## RECORDS FOR PROCESSING
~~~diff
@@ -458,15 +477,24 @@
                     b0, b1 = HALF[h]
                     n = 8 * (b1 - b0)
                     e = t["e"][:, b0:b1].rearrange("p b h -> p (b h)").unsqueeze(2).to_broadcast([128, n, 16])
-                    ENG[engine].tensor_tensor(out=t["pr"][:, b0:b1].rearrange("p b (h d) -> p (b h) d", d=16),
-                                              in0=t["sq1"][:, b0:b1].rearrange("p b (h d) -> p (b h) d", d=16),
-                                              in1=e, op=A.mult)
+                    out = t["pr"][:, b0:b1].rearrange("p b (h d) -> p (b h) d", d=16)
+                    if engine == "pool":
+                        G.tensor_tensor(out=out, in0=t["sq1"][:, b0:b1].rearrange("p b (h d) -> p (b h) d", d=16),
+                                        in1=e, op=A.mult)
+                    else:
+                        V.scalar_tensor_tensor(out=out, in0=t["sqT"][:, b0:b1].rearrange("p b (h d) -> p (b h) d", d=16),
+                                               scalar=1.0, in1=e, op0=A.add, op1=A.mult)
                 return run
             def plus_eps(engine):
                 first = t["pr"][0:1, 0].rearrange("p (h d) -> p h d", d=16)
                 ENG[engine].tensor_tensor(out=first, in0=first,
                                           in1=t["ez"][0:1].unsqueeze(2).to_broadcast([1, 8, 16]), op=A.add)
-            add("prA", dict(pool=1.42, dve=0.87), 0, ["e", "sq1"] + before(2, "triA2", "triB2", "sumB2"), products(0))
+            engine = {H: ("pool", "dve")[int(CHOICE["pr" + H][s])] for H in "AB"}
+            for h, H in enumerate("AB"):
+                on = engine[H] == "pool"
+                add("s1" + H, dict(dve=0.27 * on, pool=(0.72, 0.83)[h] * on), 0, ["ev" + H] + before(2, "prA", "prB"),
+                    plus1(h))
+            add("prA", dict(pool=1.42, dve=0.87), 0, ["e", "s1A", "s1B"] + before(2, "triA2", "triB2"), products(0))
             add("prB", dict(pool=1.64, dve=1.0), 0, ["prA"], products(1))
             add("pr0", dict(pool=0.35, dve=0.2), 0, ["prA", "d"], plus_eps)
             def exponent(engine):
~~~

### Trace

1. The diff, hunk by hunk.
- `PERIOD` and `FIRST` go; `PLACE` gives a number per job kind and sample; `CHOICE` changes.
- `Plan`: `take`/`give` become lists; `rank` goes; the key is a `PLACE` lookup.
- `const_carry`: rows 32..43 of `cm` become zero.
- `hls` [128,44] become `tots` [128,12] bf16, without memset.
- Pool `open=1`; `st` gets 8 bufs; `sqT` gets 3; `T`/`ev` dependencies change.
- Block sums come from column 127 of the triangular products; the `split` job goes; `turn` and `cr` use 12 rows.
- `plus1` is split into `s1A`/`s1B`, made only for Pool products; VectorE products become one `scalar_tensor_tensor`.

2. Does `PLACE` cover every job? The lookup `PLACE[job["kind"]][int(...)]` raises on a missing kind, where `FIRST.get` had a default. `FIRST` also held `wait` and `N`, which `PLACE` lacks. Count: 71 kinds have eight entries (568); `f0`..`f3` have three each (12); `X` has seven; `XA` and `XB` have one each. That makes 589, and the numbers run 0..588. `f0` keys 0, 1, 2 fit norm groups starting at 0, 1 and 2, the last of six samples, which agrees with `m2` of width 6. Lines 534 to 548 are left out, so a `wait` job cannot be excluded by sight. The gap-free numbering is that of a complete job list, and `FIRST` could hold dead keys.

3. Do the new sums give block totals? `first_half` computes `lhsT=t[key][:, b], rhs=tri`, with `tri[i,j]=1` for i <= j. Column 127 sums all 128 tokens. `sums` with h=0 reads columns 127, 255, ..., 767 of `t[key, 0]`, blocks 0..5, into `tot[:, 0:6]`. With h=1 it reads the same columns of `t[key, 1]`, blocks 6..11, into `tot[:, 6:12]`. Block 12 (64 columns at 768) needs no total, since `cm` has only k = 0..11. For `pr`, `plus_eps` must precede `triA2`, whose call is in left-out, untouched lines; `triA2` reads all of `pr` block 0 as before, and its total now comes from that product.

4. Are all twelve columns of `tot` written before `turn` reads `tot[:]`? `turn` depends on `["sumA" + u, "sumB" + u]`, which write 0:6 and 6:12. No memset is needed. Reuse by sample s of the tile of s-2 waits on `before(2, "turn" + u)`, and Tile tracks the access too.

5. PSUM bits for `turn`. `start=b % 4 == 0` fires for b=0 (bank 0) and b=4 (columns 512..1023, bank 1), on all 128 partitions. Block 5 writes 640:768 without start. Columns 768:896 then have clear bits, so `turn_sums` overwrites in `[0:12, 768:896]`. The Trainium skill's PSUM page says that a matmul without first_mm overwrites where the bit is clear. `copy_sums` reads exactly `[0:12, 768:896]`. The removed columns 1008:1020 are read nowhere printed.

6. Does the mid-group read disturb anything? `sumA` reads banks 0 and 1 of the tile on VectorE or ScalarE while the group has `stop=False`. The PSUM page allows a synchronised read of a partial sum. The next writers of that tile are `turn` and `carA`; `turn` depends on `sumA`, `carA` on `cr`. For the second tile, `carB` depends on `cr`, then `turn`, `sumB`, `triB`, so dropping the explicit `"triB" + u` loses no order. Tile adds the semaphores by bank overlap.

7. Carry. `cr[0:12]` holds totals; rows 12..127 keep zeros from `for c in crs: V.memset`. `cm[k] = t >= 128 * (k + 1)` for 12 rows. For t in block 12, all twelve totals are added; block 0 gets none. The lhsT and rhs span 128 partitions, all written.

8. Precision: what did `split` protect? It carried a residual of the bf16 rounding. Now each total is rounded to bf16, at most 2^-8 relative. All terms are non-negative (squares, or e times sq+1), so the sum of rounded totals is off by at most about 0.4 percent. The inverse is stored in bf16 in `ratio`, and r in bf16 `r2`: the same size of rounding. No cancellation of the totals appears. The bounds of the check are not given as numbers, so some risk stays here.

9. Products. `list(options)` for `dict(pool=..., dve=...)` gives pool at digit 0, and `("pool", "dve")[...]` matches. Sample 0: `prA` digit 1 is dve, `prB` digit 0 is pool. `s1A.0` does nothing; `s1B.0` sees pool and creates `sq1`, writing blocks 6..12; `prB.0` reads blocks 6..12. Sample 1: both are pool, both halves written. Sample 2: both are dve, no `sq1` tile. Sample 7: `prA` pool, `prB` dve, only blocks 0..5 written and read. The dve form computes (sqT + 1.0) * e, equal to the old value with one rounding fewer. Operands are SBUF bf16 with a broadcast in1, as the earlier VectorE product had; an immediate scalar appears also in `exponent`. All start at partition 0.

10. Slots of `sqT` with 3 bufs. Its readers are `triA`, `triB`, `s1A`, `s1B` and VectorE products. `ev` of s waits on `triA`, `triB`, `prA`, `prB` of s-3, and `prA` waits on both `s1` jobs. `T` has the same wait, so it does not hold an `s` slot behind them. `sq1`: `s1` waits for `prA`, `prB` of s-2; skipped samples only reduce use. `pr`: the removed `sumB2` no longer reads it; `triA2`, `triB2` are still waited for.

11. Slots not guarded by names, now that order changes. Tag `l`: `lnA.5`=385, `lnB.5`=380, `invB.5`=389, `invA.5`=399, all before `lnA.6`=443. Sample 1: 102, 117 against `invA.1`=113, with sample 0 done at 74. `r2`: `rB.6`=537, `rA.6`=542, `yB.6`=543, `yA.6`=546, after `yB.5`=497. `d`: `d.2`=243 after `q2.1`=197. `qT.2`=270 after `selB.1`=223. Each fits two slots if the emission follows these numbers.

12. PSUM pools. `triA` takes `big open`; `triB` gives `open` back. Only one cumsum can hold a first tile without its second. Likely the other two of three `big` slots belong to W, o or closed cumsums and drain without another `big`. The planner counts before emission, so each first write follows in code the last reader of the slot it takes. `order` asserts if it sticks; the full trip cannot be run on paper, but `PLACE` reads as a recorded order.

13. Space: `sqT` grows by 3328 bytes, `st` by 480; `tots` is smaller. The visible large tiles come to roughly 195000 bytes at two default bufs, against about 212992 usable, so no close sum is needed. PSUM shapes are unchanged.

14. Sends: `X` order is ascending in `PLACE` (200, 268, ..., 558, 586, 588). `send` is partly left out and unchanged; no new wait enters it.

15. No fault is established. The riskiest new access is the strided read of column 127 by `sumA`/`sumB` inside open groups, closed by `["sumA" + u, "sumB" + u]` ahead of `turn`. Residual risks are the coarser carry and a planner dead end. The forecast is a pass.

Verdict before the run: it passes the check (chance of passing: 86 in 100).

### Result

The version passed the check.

## INSTRUCTIONS TO FOLLOW
Here the job is to set down exactly the lines of the material above that fall between the one with "at partition 0." and the one with "10. Slots of", inclusive, and nothing beyond them.

## FINISHED EXERCISE
9. Products. `list(options)` for `dict(pool=..., dve=...)` gives pool at digit 0, and `("pool", "dve")[...]` matches. Sample 0: `prA` digit 1 is dve, `prB` digit 0 is pool. `s1A.0` does nothing; `s1B.0` sees pool and creates `sq1`, writing blocks 6..12; `prB.0` reads blocks 6..12. Sample 1: both are pool, both halves written. Sample 2: both are dve, no `sq1` tile. Sample 7: `prA` pool, `prB` dve, only blocks 0..5 written and read. The dve form computes (sqT + 1.0) * e, equal to the old value with one rounding fewer. Operands are SBUF bf16 with a broadcast in1, as the earlier VectorE product had; an immediate scalar appears also in `exponent`. All start at partition 0.

10. Slots of `sqT` with 3 bufs. Its readers are `triA`, `triB`, `s1A`, `s1B` and VectorE products. `ev` of s waits on `triA`, `triB`, `prA`, `prB` of s-3, and `prA` waits on both `s1` jobs. `T` has the same wait, so it does not hold an `s` slot behind them. `sq1`: `s1` waits for `prA`, `prB` of s-2; skipped samples only reduce use. `pr`: the removed `sumB2` no longer reads it; `triA2`, `triB2` are still waited for.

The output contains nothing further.